百万石のお殿様の審美眼~目黒区美術館「前田利為 春雨に真珠をみた人」
公立の美術館では、よく地元にゆかりのある画家や人物にまつわる展覧会を催すことがあり、小ぶりな企画ながら案外佳品がそろっていることがある。
今回の展覧会もまさにそのような良きものだった。
目黒区美術館「前田利為 春雨に真珠をみた人」
前田利為とは、加賀前田家十六代当主。彼の住まいしていた邸宅が目黒区駒場にあったという縁である。

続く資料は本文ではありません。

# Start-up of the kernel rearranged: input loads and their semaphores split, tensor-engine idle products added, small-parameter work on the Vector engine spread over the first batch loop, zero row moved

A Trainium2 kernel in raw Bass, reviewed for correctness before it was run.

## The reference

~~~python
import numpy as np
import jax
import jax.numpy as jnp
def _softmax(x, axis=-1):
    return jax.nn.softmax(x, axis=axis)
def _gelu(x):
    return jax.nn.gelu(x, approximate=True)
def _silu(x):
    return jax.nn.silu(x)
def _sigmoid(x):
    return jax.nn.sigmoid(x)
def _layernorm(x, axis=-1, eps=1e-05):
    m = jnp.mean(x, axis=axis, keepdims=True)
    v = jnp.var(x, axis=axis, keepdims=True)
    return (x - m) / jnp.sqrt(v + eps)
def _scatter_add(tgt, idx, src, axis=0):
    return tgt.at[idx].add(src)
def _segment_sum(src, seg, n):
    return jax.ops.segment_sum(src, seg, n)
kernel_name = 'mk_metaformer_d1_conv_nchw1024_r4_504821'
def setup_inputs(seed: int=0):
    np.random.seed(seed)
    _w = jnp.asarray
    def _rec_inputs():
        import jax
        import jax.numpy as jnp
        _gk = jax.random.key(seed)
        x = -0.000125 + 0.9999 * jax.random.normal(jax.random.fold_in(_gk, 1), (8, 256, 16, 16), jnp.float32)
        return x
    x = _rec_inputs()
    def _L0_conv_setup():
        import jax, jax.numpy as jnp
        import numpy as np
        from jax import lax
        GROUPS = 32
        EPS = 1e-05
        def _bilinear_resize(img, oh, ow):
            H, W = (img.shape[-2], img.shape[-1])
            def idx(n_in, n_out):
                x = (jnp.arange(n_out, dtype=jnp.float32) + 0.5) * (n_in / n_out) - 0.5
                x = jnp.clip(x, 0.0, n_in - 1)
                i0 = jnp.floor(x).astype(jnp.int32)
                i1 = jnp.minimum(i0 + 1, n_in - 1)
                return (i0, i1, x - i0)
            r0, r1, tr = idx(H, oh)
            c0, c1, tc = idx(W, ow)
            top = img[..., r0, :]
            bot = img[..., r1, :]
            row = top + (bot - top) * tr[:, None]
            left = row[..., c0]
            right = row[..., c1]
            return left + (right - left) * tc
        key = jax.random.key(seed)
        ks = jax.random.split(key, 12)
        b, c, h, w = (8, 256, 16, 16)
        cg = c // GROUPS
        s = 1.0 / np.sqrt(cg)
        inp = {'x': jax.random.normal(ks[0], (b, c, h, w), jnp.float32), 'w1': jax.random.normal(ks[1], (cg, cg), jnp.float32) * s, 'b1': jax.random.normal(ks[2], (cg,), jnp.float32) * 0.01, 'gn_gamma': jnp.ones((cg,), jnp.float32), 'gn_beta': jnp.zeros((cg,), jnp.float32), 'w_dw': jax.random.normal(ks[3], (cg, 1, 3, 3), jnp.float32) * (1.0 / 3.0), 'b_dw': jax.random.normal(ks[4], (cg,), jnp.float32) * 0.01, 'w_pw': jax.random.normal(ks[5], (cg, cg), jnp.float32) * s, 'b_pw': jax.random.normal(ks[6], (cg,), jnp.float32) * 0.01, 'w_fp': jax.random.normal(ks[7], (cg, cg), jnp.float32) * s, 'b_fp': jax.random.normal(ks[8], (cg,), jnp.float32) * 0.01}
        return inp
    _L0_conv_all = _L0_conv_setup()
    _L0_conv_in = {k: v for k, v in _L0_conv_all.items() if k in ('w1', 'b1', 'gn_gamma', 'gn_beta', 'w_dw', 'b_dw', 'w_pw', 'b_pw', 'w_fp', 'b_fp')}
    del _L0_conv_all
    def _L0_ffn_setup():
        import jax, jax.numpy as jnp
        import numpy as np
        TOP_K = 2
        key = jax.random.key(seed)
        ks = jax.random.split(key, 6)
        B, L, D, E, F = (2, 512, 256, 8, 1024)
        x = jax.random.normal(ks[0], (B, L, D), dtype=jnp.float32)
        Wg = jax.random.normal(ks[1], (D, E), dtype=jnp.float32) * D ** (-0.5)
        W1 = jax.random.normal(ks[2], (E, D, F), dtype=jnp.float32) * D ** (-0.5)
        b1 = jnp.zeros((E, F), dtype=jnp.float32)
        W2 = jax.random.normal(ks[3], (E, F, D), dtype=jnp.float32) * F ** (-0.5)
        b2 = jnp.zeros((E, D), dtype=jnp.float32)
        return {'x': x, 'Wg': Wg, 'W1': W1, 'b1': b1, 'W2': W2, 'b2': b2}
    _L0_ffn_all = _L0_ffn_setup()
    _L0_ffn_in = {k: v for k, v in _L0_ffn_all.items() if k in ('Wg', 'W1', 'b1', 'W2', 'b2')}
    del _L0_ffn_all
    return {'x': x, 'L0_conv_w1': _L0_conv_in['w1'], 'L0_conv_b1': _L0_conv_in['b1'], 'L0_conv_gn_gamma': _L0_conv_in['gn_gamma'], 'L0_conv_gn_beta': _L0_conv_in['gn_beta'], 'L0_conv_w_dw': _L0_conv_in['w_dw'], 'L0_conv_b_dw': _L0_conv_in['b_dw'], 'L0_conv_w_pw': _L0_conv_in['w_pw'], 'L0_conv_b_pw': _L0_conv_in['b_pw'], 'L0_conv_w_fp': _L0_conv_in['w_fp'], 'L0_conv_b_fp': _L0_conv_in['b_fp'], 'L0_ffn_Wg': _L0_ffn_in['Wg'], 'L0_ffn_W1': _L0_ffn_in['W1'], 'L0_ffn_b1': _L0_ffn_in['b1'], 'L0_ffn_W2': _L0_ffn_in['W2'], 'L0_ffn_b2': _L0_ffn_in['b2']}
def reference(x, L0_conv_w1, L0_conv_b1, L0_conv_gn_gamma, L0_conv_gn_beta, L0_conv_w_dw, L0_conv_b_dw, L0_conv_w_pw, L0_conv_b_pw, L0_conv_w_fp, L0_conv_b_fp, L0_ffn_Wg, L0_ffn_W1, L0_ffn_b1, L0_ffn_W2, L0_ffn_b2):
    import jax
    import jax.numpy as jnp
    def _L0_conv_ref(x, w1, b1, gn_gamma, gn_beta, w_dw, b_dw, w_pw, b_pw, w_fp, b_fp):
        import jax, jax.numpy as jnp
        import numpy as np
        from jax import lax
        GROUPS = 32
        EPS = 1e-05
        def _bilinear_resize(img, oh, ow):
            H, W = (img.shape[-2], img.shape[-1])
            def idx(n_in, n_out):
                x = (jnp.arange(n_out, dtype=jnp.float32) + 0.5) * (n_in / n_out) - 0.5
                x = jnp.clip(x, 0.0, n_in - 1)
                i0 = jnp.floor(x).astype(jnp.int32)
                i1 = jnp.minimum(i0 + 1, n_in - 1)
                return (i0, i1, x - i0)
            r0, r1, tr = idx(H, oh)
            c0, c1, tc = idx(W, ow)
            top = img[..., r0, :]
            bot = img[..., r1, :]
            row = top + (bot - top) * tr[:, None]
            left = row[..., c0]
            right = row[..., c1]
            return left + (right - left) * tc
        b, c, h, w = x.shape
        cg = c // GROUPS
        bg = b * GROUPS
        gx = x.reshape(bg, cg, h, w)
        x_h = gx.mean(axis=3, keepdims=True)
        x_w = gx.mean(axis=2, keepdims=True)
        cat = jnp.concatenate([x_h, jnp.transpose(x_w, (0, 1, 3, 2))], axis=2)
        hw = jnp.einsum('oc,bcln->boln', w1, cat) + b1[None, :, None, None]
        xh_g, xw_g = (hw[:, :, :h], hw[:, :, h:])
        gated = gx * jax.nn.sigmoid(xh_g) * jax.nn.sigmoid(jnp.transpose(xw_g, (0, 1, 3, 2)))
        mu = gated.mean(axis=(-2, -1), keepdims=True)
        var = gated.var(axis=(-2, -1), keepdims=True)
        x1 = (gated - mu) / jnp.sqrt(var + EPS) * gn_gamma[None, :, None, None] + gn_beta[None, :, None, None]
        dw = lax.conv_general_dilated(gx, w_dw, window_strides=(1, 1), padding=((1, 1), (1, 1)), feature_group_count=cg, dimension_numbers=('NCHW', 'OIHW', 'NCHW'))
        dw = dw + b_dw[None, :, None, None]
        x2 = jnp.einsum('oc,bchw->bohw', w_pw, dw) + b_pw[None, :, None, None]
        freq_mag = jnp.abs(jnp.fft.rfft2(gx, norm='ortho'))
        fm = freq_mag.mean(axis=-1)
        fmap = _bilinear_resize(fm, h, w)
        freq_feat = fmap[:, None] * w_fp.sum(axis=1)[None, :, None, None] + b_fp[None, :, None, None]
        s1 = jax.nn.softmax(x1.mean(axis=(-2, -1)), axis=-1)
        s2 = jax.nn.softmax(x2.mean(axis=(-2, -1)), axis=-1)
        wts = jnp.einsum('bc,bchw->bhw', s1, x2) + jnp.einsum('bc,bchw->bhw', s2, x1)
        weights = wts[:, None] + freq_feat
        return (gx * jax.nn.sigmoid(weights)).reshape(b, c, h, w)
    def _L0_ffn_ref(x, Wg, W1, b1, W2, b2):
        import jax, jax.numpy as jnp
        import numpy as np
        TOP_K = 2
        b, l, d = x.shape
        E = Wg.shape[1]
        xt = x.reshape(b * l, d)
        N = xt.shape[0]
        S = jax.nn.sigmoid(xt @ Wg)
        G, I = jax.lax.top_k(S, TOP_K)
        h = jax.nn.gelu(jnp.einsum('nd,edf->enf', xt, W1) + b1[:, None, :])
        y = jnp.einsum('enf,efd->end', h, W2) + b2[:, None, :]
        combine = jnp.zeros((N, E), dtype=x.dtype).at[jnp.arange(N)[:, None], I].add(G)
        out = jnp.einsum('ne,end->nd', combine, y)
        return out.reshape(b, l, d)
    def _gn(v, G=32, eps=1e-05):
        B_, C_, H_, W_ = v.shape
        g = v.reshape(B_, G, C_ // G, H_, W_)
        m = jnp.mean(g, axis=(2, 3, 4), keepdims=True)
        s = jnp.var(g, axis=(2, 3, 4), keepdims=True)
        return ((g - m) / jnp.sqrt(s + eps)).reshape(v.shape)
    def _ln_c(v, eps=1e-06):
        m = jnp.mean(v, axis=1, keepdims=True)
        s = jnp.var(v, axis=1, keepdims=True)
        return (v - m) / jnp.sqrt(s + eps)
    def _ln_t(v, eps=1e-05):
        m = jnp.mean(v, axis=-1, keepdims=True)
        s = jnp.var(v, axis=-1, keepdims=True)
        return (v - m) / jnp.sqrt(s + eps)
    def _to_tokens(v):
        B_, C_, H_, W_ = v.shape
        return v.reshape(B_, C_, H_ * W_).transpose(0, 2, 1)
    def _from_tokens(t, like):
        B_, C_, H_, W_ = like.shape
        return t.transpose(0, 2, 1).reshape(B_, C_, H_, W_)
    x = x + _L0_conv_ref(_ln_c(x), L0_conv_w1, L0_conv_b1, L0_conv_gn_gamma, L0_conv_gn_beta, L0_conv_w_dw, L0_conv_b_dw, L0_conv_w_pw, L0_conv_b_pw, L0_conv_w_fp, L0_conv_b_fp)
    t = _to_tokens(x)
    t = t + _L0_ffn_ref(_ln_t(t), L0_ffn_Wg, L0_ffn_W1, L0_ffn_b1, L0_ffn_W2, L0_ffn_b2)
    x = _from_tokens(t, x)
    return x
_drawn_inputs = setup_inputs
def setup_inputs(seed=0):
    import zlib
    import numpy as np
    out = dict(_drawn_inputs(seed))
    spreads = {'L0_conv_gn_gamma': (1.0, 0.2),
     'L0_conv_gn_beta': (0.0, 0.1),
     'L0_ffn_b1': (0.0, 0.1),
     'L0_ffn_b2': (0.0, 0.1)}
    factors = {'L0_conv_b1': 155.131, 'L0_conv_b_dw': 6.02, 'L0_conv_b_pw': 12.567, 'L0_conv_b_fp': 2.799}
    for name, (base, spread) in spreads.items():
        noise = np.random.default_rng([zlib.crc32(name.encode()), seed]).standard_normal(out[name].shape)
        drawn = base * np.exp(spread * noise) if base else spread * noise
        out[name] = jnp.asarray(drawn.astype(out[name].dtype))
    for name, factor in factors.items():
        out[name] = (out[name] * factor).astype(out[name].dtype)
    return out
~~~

展覧会の前半は彼が収集していた作品が展示されている。集めるだけでなく、実際に駒場の邸宅に飾られていたものばかり。
いずれも派手さはなくとも、心落ち着かせるような作品たちだ。
時節柄、印象派の作品が多い気がする。
なかでもいまや人気彫刻家の一人である、フランソワ・ポンポンの「シロクマ」があることに目を引いた。なんでも利為自らポンポンのアトリエに訪ねて行って、制作を依頼したとか。
後半は、前田家にまつわる作品、主に駒場の邸宅に関するものや天皇の行幸に関する資料が展示されていた。
それにしてもこの前田利為というお人。審美眼もそれなりにあったようだが、それだけに物言いも辛らつだったようだ。
1917年に有島生馬に連れられて訪れた二科展では、
会ノ主義ト称ス作品何レモ醜悪、是レ美術カト疑ハシム
と酷評している。身近にいると面倒なお殿様だったかもしれない。
そんな利為は、1942年太平洋戦争の最中、軍務中に飛行機事故にて命を落とすことになる。最後は陸軍大将にまでなった。
一人の人間の生涯と、彼が集めた美術品とが、一体となって感じられた素晴らしい展覧会だった。